Self-healing¶
Charmed MySQL has built-in self-healing capabilities for the most common failure cases. Following the automatic recovery cases, where the user can expect the charm to return to a functional state, and some cases where user intervention might be required.
Automatic self-healing cases¶
These are cases where the user can expect the charm to recover automatically as long as there is no data corruption in the storage.
Caution
The self-healing procedures rely on the scheduled update-status event. Make sure your Juju model
has this interval set to a reasonable value, otherwise self-healing may take too long or not even
trigger if the update status event is disabled.
Check Juju
documentation for more
information.
Complete outage¶
A complete cluster outage happens when all units go offline, e.g. a power outage. When this
happens, the charm will wait until all units are in OFFLINE state, and then trigger the
automatic recovery. The recovery ensures that the unit with the latest transaction becomes the
primary, syncing remaining units to it’s state.

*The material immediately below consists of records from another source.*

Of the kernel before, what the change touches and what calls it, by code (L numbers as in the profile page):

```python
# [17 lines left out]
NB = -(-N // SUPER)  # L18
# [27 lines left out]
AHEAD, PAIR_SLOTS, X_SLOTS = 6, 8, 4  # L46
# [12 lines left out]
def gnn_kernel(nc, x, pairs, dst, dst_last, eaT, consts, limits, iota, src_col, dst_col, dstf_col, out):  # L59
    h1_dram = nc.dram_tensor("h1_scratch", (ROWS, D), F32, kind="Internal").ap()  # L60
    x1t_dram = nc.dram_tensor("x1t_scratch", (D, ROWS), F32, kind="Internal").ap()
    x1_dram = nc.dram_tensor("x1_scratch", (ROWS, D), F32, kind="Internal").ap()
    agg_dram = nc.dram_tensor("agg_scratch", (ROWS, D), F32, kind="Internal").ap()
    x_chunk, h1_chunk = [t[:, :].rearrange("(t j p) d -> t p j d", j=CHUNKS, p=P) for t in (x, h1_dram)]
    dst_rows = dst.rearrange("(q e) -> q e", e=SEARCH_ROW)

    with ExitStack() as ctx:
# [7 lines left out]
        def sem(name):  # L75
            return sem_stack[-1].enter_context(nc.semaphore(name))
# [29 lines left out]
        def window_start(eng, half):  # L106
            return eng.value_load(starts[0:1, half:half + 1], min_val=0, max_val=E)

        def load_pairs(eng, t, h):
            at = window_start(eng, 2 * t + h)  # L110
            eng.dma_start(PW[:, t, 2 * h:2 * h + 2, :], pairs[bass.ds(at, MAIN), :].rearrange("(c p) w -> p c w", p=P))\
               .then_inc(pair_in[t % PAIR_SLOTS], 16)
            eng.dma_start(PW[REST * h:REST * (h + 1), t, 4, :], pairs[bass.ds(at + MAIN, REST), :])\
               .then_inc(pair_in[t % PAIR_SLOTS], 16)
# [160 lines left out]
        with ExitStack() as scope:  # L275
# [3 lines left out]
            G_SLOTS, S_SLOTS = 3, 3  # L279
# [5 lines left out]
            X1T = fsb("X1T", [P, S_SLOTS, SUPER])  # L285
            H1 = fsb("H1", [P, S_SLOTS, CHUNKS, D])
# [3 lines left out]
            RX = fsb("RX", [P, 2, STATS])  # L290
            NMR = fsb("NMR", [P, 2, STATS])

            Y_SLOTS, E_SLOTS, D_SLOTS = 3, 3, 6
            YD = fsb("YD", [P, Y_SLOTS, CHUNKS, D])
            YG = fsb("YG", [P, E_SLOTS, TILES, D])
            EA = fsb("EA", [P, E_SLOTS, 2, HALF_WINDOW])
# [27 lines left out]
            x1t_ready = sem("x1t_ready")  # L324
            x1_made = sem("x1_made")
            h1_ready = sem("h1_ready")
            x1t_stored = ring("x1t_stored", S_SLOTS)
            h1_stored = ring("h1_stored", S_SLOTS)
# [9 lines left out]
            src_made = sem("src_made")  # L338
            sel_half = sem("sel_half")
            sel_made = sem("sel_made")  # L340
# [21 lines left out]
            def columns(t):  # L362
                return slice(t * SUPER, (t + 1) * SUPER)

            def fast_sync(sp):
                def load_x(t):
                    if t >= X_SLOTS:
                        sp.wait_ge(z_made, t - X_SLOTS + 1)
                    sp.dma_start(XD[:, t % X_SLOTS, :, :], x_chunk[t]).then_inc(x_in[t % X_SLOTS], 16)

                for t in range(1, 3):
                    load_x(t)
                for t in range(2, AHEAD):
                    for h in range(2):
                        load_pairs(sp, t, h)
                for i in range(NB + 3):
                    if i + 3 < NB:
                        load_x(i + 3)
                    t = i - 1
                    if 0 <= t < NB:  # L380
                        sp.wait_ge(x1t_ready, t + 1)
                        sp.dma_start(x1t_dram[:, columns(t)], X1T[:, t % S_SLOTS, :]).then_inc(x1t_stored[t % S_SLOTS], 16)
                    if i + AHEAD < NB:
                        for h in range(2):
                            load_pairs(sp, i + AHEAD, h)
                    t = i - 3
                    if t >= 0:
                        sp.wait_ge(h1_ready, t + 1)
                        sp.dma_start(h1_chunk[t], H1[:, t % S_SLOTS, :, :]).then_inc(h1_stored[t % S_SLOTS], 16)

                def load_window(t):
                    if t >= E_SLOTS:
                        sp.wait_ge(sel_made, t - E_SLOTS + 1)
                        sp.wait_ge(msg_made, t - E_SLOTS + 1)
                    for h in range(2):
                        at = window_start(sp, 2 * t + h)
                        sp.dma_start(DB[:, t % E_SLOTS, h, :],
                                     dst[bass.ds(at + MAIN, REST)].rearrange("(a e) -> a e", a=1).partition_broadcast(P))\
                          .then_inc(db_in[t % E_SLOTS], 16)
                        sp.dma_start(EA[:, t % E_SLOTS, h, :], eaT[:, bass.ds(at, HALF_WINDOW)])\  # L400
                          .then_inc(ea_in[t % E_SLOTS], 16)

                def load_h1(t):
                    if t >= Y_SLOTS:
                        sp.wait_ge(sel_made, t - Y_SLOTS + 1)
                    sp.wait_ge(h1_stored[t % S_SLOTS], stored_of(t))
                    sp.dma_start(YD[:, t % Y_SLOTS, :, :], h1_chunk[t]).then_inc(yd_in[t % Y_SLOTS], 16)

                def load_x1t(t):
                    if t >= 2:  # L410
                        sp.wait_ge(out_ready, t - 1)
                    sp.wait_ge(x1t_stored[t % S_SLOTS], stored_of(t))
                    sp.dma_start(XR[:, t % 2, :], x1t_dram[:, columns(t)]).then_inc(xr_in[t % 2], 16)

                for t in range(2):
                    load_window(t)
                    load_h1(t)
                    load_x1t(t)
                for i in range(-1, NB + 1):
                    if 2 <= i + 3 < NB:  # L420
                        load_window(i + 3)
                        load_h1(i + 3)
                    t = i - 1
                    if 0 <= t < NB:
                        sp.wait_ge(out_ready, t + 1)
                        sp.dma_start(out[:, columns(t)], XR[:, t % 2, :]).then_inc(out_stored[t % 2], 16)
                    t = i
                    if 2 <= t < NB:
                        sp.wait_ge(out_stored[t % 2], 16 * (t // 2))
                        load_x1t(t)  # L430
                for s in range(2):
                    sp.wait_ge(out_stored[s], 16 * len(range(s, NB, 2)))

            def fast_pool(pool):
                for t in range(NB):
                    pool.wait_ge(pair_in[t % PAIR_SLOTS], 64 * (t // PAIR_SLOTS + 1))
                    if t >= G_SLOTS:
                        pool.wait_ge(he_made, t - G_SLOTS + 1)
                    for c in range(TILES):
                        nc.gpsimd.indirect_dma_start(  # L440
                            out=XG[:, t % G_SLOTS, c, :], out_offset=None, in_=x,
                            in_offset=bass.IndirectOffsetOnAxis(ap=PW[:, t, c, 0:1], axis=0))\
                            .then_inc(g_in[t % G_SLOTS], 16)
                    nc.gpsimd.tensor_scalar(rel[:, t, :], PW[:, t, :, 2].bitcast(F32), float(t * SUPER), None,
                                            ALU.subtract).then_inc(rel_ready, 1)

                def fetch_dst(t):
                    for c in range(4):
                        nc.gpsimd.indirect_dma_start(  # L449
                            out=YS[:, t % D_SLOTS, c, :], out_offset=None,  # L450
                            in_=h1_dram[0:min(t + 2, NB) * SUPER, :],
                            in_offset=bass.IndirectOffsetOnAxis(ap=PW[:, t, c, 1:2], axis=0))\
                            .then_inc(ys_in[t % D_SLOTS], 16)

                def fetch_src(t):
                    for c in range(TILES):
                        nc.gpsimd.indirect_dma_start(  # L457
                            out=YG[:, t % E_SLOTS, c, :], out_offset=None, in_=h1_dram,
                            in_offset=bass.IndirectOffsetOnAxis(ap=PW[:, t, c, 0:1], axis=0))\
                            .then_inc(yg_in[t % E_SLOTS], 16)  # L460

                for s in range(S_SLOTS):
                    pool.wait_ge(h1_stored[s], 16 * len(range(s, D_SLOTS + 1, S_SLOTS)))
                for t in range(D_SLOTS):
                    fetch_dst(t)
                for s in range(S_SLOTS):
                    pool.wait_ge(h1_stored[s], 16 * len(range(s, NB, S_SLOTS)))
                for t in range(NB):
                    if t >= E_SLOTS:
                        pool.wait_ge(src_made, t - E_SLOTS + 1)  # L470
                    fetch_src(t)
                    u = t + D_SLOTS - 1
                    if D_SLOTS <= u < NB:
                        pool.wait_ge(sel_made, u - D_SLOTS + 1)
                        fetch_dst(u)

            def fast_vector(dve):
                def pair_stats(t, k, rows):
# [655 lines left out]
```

Offline units with active cluster¶
If one or more units get offline, but the cluster primary still available, offline units will keep trying to rejoin the cluster indefinitely. If a unit fail to rejoin, this may indicate other issues outside the charm control, e.g. persistent network failures.
(Un)graceful unit crash¶
If any unit crashes ungracefully, e.g. due to a host system crash or mysqld daemon crash, or is gracefully restarted, the unit(s) will rejoin the cluster upon daemon restart.
If the crashed unit was the cluster primary in a high availability deployment (3+ units), primary failover will take place immediately among remaining mysql units.
For a single unit deployment, there’s no immediate failover, but a complete outage recover once the unit is back (host or pod restarts).
Primary crashes before other units are joined¶
On initial deployment, the Juju leader unit is set as the cluster primary. If this unit crashes during the setup and before joining other (secondary) units to the cluster, on unit (pod/host) recovery, the charm will execute a complete outage recover for this unit.
User triggered healing cases¶
The following cases require user discretion for proper recovery.
Lost of quorum¶
The cluster loses its quorum when the primary is lost and the remaining units cannot form a majority to re-elect a new primary.
In this case, the user must decide which of the remaining units will become the new primary.
Refer to the Recover from quorum loss troubleshooting guide for instructions.
Split-brain¶
Split-brain can happen on network partitions where the primary is isolated from the quorum and later rejoined.
For example, in a high availability 3 unit deployment, when the primary is isolated from the group, the remaining 2 units will elect a new primary. When the old primary rejoins the group, still as a primary, the cluster will be in a split-brain state.